What the task requires: Tally every line in the entries below that holds "without", then give only the total.

Dataset records
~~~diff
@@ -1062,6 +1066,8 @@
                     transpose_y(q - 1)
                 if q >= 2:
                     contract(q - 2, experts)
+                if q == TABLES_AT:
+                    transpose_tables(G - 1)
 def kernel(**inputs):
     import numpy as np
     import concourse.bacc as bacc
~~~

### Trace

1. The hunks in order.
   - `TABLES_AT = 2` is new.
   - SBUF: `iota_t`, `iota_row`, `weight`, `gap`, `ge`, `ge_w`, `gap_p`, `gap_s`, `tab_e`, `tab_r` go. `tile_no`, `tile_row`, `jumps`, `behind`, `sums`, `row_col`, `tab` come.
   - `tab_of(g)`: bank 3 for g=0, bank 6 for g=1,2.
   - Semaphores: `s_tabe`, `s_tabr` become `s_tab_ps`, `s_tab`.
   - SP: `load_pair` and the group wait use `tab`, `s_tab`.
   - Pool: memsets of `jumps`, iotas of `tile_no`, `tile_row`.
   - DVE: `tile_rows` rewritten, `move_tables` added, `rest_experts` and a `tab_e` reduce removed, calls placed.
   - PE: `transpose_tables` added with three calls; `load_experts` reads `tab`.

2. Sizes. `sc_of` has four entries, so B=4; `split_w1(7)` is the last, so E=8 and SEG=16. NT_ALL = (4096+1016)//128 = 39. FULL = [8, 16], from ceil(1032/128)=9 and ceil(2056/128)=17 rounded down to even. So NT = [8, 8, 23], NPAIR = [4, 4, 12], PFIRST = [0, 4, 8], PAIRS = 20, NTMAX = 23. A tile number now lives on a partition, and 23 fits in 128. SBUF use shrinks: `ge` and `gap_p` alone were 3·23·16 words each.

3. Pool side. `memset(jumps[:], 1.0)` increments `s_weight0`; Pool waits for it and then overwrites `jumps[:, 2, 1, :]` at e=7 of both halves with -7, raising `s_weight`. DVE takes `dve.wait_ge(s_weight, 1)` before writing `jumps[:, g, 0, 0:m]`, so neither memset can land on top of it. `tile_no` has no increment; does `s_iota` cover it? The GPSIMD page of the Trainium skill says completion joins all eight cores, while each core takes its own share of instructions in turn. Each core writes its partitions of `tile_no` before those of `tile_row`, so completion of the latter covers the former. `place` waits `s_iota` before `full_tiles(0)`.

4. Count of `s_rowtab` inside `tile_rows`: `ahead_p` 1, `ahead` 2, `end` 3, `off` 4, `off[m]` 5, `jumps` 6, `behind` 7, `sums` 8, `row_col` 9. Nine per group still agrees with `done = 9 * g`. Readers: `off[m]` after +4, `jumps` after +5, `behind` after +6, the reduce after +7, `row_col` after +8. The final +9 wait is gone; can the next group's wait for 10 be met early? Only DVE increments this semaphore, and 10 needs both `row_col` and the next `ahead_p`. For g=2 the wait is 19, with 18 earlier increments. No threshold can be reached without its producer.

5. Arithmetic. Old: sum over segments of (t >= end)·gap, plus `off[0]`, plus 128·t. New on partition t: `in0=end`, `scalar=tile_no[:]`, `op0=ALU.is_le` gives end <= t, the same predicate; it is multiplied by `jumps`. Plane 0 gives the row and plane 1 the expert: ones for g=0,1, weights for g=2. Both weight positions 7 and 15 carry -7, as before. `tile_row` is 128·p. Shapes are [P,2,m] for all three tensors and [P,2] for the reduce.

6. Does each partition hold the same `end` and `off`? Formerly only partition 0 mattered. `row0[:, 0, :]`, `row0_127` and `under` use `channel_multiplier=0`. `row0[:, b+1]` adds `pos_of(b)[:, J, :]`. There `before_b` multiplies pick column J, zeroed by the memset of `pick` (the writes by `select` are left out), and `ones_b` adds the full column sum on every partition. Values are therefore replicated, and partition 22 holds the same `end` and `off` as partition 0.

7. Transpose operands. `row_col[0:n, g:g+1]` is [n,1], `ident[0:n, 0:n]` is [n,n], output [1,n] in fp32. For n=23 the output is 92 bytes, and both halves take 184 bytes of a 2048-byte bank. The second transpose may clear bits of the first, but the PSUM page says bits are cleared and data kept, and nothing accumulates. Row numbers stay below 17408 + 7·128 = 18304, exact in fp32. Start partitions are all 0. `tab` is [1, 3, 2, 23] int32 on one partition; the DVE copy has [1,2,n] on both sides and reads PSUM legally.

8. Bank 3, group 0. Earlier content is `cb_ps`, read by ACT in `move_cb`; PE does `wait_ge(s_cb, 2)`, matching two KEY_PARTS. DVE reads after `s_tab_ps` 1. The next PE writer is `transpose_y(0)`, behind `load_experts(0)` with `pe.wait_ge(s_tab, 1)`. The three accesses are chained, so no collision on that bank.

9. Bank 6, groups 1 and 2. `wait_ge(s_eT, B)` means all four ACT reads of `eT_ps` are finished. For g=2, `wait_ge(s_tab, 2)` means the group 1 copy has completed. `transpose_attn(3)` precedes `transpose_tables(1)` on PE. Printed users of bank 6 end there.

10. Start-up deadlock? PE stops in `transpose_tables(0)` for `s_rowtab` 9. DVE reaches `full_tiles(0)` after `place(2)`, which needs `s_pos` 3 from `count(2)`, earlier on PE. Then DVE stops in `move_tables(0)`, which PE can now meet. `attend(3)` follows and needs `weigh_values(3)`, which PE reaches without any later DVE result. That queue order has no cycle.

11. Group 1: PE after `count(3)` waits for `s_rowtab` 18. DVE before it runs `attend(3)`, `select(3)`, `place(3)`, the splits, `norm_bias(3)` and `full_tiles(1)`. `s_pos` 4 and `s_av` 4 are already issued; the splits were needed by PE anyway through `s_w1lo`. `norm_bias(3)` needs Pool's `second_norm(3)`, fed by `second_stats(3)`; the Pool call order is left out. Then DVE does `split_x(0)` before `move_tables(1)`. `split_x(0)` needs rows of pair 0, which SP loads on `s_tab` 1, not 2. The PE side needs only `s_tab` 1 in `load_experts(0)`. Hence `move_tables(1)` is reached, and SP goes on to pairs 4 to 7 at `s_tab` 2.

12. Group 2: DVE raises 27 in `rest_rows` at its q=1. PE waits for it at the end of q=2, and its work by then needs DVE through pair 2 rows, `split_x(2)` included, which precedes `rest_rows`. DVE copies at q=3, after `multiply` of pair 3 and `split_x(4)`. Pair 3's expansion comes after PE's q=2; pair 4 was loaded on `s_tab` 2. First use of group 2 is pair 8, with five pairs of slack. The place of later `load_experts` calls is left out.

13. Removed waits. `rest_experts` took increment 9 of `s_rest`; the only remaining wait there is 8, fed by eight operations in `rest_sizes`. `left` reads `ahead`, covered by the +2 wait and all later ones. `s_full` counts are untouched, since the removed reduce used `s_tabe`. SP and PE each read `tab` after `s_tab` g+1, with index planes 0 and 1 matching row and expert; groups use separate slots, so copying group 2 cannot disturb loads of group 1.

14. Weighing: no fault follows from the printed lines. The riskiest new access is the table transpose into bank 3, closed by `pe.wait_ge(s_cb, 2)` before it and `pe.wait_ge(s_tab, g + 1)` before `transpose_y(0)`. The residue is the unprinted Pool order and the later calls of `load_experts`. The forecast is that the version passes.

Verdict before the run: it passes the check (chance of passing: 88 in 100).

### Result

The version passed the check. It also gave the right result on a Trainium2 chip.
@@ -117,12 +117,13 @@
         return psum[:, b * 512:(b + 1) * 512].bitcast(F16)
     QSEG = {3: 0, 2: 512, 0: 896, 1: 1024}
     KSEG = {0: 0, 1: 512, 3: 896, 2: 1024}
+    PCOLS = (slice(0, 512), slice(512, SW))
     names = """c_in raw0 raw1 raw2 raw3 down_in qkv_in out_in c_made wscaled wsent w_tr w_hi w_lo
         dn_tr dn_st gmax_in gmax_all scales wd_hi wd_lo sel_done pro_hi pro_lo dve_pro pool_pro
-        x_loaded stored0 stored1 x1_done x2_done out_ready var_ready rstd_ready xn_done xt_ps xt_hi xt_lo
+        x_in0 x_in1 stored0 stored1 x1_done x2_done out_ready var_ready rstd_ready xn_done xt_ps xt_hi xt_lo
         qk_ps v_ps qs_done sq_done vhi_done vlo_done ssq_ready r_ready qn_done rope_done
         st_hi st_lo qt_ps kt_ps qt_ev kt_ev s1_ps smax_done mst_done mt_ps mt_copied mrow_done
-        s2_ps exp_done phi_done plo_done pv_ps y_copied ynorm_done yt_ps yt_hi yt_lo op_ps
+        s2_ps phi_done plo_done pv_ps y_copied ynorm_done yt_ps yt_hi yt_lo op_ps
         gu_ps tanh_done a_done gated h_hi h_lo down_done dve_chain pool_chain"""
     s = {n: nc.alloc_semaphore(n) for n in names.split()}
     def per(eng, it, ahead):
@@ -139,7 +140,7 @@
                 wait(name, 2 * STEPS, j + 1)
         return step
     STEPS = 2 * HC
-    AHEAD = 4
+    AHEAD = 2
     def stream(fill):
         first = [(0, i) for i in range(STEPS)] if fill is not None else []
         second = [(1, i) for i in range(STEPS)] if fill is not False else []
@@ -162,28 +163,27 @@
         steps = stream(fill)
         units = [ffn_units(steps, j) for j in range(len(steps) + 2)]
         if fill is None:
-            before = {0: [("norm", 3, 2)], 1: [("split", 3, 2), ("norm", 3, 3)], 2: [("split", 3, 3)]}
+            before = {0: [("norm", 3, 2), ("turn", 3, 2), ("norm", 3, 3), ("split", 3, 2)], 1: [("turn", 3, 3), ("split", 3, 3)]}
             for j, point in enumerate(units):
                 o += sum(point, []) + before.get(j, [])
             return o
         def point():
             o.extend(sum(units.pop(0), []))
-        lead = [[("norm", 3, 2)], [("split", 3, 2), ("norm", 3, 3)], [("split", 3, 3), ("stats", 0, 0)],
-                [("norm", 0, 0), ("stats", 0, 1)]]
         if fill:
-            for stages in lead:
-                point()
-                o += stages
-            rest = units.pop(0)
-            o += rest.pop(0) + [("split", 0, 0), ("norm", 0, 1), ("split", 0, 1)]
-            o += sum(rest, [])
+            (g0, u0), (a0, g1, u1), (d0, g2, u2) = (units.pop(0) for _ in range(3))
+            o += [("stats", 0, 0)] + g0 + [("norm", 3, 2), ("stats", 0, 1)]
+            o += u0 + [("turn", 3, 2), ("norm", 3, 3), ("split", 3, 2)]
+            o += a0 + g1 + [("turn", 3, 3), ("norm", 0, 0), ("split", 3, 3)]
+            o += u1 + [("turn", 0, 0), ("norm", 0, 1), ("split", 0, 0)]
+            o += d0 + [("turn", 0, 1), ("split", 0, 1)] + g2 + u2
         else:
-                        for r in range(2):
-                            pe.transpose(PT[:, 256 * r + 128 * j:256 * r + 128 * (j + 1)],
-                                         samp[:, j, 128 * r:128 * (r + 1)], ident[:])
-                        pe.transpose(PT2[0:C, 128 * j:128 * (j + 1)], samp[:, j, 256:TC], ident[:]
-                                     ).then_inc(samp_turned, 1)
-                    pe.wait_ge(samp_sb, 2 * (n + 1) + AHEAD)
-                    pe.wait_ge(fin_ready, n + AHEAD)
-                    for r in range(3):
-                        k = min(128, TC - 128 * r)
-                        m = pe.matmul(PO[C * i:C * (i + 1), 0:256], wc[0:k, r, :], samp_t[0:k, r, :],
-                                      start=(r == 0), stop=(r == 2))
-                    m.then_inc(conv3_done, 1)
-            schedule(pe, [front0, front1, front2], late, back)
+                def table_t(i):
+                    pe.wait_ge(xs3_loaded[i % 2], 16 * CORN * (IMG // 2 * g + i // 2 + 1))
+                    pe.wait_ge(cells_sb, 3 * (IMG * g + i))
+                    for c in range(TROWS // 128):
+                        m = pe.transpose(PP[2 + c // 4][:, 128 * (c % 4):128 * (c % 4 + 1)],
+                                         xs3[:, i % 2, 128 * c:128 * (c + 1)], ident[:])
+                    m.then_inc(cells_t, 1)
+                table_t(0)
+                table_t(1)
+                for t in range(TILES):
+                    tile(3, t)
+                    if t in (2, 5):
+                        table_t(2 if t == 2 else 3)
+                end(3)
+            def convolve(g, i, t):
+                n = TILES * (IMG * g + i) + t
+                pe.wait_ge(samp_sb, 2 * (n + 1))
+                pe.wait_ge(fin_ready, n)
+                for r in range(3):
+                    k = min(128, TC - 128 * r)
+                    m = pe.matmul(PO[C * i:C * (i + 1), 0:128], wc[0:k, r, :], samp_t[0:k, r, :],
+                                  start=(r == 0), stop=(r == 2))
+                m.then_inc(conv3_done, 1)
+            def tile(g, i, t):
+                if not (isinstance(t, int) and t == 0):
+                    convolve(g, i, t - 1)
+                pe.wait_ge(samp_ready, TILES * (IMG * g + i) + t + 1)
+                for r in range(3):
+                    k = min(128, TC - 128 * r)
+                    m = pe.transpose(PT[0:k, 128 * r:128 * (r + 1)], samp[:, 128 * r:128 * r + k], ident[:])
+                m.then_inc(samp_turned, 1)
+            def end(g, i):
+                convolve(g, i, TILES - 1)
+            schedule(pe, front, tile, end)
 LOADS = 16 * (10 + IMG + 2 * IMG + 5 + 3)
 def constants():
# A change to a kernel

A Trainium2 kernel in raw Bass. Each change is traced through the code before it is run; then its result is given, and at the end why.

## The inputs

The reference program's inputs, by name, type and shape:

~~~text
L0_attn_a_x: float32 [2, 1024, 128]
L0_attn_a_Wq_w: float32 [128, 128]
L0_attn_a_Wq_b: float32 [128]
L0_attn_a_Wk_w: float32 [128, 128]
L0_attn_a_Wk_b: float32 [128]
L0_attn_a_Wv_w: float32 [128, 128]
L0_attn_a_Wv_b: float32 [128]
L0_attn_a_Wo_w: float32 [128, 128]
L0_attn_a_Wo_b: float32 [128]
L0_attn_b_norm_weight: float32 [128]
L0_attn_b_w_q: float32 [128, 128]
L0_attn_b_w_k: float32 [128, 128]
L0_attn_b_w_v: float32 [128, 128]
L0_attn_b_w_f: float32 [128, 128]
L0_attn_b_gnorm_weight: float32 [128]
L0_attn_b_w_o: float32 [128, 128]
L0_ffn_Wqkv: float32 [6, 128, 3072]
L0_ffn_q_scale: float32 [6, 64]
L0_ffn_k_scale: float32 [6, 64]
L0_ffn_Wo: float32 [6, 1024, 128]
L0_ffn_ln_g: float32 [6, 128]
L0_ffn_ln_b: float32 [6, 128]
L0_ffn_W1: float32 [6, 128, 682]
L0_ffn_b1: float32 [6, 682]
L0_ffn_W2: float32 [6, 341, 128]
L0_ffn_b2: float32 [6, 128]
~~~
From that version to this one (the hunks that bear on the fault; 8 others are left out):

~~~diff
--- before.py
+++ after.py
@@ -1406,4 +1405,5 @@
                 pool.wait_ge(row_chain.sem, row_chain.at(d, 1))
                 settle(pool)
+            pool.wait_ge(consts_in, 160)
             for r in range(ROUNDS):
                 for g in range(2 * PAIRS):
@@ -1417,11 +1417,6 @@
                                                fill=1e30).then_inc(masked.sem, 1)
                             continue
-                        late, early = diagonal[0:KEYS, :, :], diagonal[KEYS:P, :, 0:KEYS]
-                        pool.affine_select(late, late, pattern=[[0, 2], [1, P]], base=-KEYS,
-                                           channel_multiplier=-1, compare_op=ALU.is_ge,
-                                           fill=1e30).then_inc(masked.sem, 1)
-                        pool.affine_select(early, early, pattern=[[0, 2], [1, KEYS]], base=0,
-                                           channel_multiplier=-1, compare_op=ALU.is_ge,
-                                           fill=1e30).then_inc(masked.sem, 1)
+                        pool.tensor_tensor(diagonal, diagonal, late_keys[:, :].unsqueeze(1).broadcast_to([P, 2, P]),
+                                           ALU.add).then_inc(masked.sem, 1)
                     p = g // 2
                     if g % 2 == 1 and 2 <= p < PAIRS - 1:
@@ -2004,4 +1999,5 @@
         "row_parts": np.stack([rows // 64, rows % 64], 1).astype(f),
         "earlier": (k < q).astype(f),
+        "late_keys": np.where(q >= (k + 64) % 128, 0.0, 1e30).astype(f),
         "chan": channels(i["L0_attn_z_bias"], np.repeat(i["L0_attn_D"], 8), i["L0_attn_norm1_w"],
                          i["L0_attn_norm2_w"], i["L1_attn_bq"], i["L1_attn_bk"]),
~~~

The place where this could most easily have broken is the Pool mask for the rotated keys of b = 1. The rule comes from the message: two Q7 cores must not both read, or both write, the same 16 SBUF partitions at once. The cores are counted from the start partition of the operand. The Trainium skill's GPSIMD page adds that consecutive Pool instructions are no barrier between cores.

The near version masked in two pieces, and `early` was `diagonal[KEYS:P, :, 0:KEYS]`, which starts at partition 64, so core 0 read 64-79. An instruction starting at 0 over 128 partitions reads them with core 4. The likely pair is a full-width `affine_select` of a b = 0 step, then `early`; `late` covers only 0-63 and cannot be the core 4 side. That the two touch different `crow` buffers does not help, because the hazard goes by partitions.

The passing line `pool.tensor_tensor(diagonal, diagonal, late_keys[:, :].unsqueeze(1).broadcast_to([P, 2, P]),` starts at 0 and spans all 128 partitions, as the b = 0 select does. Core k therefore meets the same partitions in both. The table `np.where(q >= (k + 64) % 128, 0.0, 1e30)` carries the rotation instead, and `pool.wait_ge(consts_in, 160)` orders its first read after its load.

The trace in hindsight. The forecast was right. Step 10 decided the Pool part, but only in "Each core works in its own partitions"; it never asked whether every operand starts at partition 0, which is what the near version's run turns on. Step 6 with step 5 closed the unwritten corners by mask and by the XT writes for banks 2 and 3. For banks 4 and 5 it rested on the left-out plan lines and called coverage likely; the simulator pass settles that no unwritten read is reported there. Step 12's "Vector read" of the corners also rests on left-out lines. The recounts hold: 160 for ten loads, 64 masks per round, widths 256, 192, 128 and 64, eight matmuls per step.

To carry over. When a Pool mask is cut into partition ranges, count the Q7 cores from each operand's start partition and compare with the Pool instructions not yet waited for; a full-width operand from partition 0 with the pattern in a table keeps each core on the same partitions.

Answer box: 2